Prisons are argued to be institutions which make our communities more safe from violence and crime. But in America, 60% of those released from prison will be re-incarcerated in less than one year. In California the recidivism rate is nearly 70%. Probation and parole are their own versions of prison, remaining criminalized after release and “failing” background checks the rest of your life. The prison system creates more prisons just as trauma begets trauma. With a record you do not qualify for public housing, federal Pell grants for college, or basic employment by most employers. The emotional, financial, social, physical, and psychological costs to the individual, family and community are incredibly high.

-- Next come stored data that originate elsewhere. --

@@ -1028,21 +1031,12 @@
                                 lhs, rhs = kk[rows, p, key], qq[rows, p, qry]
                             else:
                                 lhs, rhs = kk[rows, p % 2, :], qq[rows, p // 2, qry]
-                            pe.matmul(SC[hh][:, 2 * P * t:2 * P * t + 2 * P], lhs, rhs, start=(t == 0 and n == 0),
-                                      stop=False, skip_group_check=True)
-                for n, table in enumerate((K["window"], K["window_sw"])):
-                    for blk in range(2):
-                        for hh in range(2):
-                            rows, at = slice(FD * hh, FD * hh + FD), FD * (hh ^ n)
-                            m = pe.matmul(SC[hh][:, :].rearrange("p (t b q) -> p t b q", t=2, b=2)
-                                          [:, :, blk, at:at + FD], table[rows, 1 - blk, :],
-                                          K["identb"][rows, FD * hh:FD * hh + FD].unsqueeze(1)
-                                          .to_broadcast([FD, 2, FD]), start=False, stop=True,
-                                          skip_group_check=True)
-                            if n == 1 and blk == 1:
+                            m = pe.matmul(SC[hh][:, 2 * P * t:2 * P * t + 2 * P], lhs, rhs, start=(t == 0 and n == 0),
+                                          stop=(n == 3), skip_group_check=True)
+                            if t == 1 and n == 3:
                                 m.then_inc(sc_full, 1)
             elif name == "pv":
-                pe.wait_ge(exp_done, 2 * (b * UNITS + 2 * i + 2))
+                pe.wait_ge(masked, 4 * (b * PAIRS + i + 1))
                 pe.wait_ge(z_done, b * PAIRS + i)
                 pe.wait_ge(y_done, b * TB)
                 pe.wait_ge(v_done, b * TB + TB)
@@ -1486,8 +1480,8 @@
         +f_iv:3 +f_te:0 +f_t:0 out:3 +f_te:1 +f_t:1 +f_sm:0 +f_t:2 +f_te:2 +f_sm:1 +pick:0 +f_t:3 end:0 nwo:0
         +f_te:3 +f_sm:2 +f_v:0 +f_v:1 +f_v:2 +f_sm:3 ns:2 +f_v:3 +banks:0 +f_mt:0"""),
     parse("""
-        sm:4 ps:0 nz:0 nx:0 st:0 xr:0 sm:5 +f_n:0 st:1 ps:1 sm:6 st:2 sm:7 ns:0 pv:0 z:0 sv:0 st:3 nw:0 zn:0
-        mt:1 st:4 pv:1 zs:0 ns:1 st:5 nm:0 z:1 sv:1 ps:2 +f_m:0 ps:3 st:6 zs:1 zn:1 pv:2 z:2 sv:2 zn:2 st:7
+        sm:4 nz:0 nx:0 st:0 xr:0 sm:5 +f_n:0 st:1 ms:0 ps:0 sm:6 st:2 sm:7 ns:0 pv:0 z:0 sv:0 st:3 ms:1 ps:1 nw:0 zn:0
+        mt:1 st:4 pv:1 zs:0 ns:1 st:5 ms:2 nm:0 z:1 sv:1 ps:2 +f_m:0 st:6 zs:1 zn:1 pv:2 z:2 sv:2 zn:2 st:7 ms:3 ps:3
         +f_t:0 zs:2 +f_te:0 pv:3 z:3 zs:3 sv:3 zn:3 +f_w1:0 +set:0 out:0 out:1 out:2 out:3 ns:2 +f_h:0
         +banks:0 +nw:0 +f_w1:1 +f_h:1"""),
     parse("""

The Ella Baker Center for Human Rights recently released a report titled “The True Cost of Incarceration on Families,” gathering data from many studies exploring where this costly industry is getting its economic power. The costs to the family of the imprisoned include: astoundingly large debts from prison/jail phone calling fees, travelling to visit loved ones, missed days at work due to psychological stress, legal fees and losing a breadwinner, worker and often a co-parent in a family. Most of the costs are externalized directly onto families, disproportionately families of color. Analogous to the brunt of labor born by dairy-producing females on animal farms, women bear the brunt of emotional and financial costs of incarceration. According to the report, “Of the family members primarily responsible for incarceration costs, 83% were women.”
What does it mean to be the offspring of the people incarcerated or the offspring of an animal in a factory farm? If you are the child of a parent who has been incarcerated you are six times more likely to be incarcerated in your lifetime. If you are the child of a cow living on a factory farm you are going to be killed or be violently confined for a few months so you stay soft then be killed for veal. Prisons filled with marginalized people produce more people marginalized from opportunity who often commit more crime. Animal farms filled with sick animals produce sick human animals.
I’m writing this because I am concerned about the cognitive dissonances and the lapses in morality that we accept as normal. Are we treating people of color the way we treat cattle, and cattle the way we treat people of color?
What would the world look like if we released our grip on cages? What is freedom to these oppressed people and oppressed animals? It is good schools that provide education, nutrition, inspiration and motivation for a better future. It is the farm sanctuary. It is the unlikely friends you make who bring you so much connection, joy and humility. It is the first paycheck on the outside from an employer that opts out of discriminatory background checks. It is the plant based diet farm. It is the group of people who hold you. It is the circle of people who restore with you. The group that gives economic empowerment without producing poverty or incentivizing crime.
Every consumer, voter, leader, citizen of the world, has the a part in ending these cycles that work to abuse and oppress certain races and animals. We have both the power and the responsibility to end the systems and policies that perpetuate the prison and the animal farm.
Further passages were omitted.